A close examination of the path of Tropical Storm Iris, the storm that affected the Caribbean island of Dominica in 1995, illustrates this short-term erratic behavior, Legates said. The storm turned south toward Saint Lucia, then went due north and passed westward between Martinique and Dominica before turning due north again. The researchers suspect this was due to the ocean currents and turbulence the tropical cyclones created.
“Storms gain force and speed from warm water, typically over the open ocean. In shallow waters, winds stir up the warm water and the energy associated is expended quickly. In deeper water, however, this stirring generates more warm water from the bottom, which continues to fuel the storm,” Legates explained.
Storms that occur in the Caribbean Sea display different characteristics from Cape Verde storms that form off the African coast or in the Gulf of Mexico and tend to track northeast toward the United States.
Legates said the data indicates that sea surface temperature and the Atlantic multidecadal oscillation (AMO), a climate pattern associated with warmer Atlantic waters, dictate what happens over most of the North Atlantic basin but not near the tropics.
“We don’t see the normal precursors that lead to basin activity affecting what’s going on, but there is some indication that solar radiation and other astrophysical variables may play a role,” said Legates, who holds a dual appointment in applied economics and statistics.
As the work continues, the team will consider whether galactic cosmic rays, which scientists theorize may create more high clouds, can seed storms.
“The Earth is considered a magnet and its effect is felt in the atmosphere. Changes in the Earth-atmospheric boundary affect the development and movement of storms,” said Ugwu, a space physicist and geomagnetism expert with UNN’s Department of Physics and Astronomy.

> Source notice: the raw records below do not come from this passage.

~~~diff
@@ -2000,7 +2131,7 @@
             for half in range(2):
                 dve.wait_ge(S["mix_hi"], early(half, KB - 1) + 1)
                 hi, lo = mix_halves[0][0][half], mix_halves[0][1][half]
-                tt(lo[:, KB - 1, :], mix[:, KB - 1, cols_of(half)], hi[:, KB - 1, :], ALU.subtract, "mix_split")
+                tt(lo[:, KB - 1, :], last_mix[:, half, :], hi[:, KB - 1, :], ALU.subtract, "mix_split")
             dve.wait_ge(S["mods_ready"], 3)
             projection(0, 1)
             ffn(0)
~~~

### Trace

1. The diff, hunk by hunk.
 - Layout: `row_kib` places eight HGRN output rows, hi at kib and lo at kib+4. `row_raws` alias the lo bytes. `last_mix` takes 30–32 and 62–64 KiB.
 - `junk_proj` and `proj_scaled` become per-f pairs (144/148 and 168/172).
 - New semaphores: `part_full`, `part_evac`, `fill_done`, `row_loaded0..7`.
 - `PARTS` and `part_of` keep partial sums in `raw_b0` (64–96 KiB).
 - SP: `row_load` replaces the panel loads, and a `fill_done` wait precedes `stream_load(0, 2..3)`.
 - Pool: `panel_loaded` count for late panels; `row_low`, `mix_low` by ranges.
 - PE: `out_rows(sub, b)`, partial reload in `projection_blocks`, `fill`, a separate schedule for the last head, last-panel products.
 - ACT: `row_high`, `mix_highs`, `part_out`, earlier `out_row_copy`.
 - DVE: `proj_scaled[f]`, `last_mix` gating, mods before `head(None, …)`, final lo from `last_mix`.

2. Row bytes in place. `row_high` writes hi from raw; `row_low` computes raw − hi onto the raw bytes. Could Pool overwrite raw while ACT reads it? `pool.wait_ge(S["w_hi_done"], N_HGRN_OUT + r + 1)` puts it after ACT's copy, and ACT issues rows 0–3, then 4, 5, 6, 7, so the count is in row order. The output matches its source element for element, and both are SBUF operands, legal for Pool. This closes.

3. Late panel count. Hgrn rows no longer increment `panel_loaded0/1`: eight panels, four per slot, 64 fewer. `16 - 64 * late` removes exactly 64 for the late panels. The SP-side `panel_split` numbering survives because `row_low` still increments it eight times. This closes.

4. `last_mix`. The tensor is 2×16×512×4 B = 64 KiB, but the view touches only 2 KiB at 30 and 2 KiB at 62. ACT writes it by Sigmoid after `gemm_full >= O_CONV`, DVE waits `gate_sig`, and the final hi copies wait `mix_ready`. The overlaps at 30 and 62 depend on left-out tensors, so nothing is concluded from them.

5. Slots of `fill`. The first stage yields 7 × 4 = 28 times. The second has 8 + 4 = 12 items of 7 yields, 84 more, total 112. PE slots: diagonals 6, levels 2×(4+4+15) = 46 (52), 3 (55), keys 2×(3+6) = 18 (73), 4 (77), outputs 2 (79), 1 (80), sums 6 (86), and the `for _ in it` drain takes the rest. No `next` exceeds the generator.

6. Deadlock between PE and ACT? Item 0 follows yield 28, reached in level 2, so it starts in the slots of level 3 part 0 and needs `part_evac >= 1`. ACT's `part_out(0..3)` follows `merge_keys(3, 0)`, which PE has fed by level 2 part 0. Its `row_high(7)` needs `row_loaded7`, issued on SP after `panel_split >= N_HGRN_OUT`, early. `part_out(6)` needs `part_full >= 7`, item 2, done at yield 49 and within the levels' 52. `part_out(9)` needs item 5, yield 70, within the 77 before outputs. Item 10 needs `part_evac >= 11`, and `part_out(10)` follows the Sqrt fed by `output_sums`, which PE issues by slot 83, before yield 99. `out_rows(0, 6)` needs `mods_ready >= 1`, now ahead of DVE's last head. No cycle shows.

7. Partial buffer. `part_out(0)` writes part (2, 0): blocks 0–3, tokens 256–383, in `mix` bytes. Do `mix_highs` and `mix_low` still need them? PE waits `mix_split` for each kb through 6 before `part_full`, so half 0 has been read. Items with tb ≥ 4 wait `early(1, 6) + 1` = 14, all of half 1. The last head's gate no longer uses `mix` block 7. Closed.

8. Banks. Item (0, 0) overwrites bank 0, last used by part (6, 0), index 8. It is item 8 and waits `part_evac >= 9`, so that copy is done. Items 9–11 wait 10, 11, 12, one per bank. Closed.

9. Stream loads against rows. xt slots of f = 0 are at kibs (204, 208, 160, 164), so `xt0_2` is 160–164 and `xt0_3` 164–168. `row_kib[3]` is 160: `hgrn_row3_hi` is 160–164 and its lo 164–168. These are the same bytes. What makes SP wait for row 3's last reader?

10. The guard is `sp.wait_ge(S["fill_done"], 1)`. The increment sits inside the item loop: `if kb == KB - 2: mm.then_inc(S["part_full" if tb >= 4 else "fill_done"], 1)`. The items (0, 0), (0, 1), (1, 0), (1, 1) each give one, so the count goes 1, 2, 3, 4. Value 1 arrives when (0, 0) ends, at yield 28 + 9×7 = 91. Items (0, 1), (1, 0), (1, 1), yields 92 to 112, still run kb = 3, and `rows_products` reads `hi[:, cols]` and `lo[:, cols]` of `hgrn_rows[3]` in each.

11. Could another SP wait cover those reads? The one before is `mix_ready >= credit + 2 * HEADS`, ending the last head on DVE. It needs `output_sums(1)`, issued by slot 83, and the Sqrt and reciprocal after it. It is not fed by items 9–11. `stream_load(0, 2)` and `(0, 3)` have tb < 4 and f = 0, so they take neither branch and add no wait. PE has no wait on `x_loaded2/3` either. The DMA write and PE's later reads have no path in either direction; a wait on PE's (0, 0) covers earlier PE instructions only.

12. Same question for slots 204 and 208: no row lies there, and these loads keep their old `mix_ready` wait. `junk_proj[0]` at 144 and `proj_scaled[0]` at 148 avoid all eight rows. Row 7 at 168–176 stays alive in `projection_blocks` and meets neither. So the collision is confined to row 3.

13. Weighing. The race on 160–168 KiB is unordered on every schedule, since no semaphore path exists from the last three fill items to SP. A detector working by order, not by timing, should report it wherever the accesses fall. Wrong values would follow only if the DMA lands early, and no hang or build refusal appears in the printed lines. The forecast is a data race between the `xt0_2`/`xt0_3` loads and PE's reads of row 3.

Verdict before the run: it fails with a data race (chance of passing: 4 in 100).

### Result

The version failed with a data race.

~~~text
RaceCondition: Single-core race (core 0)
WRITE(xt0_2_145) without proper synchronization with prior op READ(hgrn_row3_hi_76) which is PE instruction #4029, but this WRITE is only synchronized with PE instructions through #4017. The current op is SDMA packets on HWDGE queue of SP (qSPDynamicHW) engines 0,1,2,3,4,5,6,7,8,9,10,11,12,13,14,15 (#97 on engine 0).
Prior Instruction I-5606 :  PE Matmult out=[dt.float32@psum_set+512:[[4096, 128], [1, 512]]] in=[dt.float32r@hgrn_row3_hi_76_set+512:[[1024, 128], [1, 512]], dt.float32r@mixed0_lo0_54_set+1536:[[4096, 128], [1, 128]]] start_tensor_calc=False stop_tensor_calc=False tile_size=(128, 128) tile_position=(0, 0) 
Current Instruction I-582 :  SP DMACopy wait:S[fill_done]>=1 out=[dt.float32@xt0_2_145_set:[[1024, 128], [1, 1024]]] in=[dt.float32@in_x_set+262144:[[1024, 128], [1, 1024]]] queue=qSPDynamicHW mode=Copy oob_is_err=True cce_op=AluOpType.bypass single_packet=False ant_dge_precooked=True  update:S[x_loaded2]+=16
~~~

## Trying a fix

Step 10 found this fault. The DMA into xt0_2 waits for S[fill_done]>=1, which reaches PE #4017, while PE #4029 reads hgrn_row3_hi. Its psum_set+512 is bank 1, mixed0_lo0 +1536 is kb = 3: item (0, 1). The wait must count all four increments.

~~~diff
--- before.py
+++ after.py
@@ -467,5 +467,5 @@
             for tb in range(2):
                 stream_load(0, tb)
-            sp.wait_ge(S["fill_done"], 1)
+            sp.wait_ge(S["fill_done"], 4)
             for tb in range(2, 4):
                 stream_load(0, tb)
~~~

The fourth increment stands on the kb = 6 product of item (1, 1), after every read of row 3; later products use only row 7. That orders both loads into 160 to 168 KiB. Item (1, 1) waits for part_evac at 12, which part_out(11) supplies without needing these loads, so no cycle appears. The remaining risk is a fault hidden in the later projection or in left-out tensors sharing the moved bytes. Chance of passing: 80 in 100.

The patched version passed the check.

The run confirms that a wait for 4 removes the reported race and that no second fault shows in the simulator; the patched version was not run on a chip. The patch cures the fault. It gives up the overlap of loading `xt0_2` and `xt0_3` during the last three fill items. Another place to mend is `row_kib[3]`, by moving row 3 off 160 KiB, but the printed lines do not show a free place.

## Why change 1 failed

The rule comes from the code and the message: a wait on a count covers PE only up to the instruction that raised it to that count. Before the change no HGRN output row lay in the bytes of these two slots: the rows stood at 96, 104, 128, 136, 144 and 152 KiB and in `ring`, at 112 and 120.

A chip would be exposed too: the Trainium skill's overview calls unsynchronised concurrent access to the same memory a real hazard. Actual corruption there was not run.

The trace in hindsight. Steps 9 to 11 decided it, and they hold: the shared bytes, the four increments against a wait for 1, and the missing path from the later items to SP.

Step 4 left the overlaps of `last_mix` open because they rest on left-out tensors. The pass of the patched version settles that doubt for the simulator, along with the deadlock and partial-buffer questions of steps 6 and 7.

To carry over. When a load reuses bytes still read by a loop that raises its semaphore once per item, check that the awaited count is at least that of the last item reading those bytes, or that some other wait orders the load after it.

Ultimately, Seraphin hopes the team’s data can inform infrastructure development, policy, and emergency planning and evacuation in this vulnerable chain of islands. Growing up in Dominica, he witnessed the erosion, landslides and associated devastation that can result without the technology infrastructure to support advanced warning systems like those available in the U.S.
“My interest is knowing whether the powers that be have enough information to depend upon the forecasts that are issued, and that they are in a position to provide adequate evacuation in an emergency,” said Seraphin, an associate professor in UD’s Department of Mathematical Sciences with a secondary appointment in geography.
Legates agreed. “Today we have more forecasting ability and more lead time than at any other time in history, but people are increasingly less prepared. We need to change this,” he said.
Hurricane season runs June 1-Nov. 30.